Mistral Debuts Open-Source Voxtral for AI Speech Translation and Transcription

On July 15, 2025, French AI company Mistral released its first family of open-source speech models, Voxtral, designed for transcription, speech translation, summarization, question-answering, and audio understanding in multiple languages. 

The model comes in two sizes: a 24.3 B parameter variant — Voxtral Small — for production-scale applications, and a 4.7B variant — Voxtral Mini — suited for local and edge deployments.

There is also an ultra-light, fast, and low-cost version of the small model, called Voxtral Mini Transcribe, optimized for transcription-only use cases. 

Voxtral Small and Mini can process audio files up to 40 minutes long, while Voxtral Mini Transcribe supports files up to 30 minutes — a capability that surpasses most open and closed models, making them suitable for multilingual meeting transcription, voice-based chat interfaces, and long-form audio summarization.

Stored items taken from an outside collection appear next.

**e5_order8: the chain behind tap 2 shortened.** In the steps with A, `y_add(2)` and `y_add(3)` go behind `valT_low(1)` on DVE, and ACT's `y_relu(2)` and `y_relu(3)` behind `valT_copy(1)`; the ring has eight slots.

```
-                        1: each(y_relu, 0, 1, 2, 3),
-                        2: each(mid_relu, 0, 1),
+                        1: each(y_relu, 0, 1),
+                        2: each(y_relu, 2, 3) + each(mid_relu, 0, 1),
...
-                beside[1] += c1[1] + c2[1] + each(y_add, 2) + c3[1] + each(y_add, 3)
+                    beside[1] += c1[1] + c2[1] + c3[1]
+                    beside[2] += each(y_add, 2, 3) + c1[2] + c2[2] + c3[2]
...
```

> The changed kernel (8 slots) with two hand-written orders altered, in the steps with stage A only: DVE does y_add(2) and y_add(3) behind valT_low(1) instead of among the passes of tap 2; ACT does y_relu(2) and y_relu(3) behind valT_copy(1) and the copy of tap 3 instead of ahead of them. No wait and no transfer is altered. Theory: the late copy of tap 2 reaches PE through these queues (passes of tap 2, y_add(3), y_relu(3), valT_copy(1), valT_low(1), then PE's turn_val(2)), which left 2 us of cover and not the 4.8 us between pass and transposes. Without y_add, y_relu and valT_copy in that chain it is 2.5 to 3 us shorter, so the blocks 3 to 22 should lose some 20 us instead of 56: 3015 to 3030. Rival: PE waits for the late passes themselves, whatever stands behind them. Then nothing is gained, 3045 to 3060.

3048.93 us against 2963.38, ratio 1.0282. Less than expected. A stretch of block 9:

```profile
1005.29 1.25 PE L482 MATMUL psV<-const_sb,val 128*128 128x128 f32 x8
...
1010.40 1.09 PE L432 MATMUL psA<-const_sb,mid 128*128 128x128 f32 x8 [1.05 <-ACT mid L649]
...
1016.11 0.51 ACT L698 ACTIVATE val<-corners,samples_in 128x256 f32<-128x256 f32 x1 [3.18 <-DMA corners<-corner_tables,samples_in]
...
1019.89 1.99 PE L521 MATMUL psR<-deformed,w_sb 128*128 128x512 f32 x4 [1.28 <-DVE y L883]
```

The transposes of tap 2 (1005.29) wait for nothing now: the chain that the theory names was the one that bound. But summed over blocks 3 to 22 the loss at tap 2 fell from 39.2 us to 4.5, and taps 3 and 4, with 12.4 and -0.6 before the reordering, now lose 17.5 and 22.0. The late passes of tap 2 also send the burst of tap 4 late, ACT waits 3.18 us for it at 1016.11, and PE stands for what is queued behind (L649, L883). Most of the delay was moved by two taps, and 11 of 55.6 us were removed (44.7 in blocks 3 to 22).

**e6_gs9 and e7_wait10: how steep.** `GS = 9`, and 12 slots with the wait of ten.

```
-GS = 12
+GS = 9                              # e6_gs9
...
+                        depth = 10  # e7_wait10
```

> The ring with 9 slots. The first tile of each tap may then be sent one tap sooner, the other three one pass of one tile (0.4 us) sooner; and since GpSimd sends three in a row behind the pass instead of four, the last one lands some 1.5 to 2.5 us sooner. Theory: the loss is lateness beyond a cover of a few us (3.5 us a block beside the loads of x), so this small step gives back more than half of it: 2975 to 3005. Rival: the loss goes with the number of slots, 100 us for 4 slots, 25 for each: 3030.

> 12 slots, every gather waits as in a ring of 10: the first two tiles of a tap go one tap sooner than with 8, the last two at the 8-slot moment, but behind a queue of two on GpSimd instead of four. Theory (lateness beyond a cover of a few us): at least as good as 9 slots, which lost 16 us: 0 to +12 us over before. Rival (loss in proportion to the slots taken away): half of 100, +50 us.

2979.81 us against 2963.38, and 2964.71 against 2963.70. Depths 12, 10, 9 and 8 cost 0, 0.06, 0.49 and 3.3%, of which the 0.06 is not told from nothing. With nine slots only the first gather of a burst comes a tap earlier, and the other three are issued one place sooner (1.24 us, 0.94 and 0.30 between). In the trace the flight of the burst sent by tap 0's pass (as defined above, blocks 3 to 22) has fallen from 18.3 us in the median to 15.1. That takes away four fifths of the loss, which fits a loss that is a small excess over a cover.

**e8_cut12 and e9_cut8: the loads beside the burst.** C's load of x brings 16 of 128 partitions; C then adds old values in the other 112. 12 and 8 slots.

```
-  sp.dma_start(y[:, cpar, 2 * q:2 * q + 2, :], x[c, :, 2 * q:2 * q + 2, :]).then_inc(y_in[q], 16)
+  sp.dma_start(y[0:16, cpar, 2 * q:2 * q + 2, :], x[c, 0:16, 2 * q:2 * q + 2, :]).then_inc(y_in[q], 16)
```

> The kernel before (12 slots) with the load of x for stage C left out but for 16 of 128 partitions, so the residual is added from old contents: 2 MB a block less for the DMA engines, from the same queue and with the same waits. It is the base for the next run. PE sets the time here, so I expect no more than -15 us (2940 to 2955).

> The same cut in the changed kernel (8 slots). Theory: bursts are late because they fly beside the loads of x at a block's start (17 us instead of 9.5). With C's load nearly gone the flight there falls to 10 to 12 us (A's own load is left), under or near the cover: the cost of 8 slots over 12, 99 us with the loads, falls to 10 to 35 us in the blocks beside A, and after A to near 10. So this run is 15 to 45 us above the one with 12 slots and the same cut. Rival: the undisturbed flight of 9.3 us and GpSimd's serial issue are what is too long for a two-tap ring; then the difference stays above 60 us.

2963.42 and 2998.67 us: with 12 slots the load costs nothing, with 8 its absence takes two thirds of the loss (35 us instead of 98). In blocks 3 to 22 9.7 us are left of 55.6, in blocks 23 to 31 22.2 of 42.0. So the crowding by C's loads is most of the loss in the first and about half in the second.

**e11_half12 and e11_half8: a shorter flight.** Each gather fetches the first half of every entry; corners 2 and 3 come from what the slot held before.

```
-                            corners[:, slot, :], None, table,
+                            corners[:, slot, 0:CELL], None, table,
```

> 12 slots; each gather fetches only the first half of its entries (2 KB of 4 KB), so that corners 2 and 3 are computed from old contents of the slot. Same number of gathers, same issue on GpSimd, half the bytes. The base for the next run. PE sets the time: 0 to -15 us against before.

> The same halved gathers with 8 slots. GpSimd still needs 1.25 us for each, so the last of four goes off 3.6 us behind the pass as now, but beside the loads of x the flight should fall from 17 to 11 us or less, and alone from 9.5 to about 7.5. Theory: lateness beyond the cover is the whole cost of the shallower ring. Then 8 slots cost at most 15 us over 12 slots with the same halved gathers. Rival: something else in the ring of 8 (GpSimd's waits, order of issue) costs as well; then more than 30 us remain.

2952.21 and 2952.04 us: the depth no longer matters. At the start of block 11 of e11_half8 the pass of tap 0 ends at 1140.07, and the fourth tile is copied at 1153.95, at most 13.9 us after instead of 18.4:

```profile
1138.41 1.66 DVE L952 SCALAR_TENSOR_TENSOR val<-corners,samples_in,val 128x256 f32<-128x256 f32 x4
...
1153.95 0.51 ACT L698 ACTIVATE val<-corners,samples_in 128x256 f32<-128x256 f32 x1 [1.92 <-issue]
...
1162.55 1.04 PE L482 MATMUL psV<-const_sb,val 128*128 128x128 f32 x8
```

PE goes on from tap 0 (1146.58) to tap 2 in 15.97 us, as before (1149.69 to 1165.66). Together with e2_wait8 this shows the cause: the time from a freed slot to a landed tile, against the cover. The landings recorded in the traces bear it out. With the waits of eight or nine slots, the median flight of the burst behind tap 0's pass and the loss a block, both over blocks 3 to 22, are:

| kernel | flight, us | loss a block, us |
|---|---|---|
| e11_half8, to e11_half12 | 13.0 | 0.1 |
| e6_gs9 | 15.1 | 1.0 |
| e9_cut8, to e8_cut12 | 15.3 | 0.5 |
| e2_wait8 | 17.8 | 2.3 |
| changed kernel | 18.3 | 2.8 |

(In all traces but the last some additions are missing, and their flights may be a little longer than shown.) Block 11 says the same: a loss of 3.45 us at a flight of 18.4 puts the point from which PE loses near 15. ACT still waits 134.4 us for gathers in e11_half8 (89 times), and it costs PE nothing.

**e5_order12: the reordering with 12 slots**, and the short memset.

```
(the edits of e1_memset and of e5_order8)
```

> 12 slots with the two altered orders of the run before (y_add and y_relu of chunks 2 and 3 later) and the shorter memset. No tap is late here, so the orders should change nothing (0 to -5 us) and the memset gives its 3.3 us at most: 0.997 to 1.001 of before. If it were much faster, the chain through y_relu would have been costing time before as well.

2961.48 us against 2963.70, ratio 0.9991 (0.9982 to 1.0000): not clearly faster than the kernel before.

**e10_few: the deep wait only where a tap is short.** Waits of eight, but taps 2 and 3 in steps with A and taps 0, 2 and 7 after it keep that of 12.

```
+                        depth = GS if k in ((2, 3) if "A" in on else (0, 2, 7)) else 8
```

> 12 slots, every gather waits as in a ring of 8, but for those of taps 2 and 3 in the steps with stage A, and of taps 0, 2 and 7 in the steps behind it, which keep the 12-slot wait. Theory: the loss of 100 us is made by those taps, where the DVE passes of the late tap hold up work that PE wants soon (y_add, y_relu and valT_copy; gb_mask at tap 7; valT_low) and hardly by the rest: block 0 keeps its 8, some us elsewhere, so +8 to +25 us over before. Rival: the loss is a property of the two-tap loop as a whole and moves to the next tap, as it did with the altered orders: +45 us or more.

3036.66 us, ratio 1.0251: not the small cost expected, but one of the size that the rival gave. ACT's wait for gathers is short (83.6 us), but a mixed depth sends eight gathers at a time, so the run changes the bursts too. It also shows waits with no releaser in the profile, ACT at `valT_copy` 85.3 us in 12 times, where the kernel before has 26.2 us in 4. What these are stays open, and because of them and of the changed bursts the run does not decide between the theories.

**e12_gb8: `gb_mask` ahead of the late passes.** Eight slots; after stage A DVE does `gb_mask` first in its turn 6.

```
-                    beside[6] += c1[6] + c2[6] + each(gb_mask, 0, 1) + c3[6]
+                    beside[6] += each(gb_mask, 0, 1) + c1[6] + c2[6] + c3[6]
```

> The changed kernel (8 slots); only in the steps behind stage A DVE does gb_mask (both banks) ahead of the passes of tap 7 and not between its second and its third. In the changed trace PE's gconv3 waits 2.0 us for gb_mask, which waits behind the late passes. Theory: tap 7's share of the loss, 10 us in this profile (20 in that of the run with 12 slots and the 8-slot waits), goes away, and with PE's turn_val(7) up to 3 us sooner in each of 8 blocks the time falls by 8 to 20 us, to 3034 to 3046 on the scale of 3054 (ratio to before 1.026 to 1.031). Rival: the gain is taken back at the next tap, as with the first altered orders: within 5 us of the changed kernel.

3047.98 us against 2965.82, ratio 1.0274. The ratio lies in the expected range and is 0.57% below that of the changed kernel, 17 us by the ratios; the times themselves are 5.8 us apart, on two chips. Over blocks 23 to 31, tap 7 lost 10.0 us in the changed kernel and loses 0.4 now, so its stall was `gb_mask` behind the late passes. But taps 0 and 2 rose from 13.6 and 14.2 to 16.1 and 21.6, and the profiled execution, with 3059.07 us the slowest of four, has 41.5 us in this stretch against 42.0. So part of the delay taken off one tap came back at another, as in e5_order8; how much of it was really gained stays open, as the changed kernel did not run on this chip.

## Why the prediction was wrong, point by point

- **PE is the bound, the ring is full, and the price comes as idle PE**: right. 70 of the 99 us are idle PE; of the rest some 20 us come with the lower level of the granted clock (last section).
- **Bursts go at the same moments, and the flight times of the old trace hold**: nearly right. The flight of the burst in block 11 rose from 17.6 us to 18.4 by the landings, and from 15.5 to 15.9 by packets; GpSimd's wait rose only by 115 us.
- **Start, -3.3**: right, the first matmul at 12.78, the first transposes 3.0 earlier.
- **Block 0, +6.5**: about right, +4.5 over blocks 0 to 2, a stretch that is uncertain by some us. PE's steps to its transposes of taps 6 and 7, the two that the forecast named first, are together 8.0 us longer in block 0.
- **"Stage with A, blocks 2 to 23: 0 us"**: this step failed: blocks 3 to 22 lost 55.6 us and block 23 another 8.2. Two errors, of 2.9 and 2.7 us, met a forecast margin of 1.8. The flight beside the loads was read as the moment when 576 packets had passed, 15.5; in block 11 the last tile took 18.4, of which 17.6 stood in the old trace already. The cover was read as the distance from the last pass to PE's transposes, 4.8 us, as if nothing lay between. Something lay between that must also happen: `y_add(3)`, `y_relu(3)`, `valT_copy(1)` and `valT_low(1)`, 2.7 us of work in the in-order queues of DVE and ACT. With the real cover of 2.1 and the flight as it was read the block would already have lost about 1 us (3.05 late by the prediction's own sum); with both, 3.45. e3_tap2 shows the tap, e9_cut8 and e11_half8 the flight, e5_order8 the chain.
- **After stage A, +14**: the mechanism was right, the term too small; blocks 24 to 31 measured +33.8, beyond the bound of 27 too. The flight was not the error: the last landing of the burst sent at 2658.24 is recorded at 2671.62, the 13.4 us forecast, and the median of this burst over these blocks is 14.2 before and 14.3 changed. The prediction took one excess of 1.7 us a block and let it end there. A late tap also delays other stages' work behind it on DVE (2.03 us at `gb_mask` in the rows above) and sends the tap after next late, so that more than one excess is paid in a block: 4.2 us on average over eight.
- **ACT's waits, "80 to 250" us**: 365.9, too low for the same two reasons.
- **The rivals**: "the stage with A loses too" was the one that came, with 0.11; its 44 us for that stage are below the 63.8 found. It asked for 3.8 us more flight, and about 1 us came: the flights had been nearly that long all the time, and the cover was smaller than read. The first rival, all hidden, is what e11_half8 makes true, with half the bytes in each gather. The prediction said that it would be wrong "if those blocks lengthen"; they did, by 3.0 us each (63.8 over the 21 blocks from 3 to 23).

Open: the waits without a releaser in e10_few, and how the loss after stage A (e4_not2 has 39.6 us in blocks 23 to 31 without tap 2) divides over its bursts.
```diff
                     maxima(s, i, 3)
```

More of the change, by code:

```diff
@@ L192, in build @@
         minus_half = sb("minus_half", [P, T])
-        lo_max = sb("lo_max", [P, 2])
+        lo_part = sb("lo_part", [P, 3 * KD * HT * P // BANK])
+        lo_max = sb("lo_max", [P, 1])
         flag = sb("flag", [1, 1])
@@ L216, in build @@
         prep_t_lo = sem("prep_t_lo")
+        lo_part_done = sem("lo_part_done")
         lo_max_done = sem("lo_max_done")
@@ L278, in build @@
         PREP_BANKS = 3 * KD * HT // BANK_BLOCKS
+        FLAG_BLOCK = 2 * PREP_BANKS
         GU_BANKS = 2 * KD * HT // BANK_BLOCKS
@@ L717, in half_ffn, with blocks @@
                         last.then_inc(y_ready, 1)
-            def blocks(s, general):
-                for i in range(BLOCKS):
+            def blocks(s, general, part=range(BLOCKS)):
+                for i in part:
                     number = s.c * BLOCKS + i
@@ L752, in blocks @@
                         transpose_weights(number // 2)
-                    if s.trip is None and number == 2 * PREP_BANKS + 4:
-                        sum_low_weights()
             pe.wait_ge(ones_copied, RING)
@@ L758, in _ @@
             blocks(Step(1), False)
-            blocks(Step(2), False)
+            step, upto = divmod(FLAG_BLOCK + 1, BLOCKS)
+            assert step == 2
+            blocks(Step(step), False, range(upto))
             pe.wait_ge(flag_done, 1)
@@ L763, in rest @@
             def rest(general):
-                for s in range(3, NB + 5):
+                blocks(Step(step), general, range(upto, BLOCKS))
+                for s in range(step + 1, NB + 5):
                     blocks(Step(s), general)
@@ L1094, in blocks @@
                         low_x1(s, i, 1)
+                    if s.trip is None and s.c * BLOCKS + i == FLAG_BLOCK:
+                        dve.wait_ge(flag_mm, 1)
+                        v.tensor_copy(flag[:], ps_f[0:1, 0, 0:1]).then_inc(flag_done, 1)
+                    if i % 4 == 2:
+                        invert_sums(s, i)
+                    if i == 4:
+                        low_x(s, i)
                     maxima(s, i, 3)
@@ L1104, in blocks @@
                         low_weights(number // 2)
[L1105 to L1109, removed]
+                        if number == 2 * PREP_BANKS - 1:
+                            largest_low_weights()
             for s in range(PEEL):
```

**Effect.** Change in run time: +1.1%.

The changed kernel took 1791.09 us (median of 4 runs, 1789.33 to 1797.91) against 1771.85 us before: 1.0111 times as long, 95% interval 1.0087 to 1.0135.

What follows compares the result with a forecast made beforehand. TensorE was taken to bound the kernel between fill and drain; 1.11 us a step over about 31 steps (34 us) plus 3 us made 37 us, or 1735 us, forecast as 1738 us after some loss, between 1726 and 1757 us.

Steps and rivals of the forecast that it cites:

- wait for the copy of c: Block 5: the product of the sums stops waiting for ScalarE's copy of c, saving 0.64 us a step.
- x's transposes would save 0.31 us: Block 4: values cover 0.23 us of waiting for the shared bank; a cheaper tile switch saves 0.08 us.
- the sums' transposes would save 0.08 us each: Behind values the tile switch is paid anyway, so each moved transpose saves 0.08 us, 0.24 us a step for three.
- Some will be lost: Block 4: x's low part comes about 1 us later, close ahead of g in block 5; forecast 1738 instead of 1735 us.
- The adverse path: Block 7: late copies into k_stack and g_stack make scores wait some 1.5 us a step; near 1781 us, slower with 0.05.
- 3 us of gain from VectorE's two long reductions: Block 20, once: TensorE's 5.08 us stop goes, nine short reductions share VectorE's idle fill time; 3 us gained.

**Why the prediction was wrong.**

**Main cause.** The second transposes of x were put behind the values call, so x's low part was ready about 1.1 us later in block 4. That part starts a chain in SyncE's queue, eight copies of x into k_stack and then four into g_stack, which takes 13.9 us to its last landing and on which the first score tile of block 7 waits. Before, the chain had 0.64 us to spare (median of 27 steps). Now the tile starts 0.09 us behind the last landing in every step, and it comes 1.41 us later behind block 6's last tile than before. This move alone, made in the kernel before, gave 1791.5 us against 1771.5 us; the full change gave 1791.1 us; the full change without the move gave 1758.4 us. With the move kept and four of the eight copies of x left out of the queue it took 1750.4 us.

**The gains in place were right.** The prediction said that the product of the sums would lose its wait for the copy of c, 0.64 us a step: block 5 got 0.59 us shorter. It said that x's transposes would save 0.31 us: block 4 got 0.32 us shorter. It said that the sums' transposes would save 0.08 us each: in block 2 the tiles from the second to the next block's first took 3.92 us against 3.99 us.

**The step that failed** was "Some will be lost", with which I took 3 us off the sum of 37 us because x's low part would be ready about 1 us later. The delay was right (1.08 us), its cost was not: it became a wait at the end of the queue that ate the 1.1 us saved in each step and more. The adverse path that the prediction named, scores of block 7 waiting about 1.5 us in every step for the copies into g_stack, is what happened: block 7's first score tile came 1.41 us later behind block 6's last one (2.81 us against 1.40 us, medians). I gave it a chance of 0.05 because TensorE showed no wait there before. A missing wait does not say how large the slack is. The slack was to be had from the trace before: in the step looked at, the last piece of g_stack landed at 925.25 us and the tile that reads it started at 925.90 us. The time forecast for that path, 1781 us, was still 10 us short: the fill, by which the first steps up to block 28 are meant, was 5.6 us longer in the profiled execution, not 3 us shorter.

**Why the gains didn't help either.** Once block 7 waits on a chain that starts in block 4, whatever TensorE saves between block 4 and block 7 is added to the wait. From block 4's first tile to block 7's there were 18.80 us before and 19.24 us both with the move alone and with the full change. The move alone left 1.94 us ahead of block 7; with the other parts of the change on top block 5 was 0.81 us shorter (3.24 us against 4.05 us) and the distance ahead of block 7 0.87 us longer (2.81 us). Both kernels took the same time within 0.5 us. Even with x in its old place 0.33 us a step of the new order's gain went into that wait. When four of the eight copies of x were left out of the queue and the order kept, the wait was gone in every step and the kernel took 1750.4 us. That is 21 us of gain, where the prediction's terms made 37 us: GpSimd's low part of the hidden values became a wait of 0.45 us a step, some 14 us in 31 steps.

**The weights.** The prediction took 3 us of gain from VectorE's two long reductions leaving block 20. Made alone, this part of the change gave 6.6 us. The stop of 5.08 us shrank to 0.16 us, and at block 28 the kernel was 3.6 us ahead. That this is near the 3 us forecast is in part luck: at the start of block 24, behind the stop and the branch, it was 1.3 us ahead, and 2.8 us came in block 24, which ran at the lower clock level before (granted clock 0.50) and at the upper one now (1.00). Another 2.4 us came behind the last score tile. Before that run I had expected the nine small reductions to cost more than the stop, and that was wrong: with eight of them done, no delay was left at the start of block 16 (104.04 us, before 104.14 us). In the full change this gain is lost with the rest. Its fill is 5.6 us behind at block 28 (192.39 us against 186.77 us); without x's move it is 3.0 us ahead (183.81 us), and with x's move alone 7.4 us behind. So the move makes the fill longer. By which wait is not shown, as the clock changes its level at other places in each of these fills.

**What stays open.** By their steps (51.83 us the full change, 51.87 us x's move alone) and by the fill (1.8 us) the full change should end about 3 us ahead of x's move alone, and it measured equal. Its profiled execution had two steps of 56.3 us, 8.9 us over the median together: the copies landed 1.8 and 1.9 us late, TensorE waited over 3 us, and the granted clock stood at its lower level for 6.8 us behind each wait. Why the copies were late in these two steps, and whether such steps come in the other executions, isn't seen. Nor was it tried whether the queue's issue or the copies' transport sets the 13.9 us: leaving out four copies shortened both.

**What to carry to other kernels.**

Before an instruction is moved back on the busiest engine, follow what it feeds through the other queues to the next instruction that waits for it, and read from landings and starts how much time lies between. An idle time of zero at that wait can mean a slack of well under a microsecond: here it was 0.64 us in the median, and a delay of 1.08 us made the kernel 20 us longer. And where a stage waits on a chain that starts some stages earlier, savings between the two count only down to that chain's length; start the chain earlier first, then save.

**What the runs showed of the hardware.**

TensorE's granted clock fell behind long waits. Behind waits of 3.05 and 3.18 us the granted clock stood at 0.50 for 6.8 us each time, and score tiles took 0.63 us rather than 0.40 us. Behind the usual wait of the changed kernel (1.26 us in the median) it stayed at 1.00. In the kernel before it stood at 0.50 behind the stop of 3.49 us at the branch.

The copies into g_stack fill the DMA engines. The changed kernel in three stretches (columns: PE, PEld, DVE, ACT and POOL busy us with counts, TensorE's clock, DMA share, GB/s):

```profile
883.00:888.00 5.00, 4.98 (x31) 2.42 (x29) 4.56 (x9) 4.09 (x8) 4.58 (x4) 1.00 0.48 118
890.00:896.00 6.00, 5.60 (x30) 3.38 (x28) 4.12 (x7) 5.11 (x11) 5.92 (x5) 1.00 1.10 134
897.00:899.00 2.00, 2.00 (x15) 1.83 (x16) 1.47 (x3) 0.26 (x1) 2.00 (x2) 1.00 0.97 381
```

“State-of-the-Art” Results, Mistral Says

During testing, Voxtral Small and Voxtral Mini Transcribe achieved state-of-the-art transcription results, beating OpenAI’s Whisper and GPT-4o mini Transcribe as well as Google’s Gemini 2.5 Flash, and performing competitively with ElevenLabs Scribe.

In speech translation, Voxtral Small outperformed Gemini 2.5 Flash and GPT-4o-mini Audio across several language pairs, including English↔French, Spanish↔English, and German↔English. 

Mistral has released model weights for Voxtral Small and Voxtral Mini on Hugging Face. Users can try Voxtral for free by downloading the API on Hugging Face or testing the models in Mistral’s chatbot Le Chat. A live demo is also available.

The company has also released three new speech understanding benchmarks — synthesized speech evaluations generated from popular text evaluation datasets. “We are releasing the synthesized evaluations under a permissive license and encourage their adoption as standard benchmarks for speech understanding,” the team said.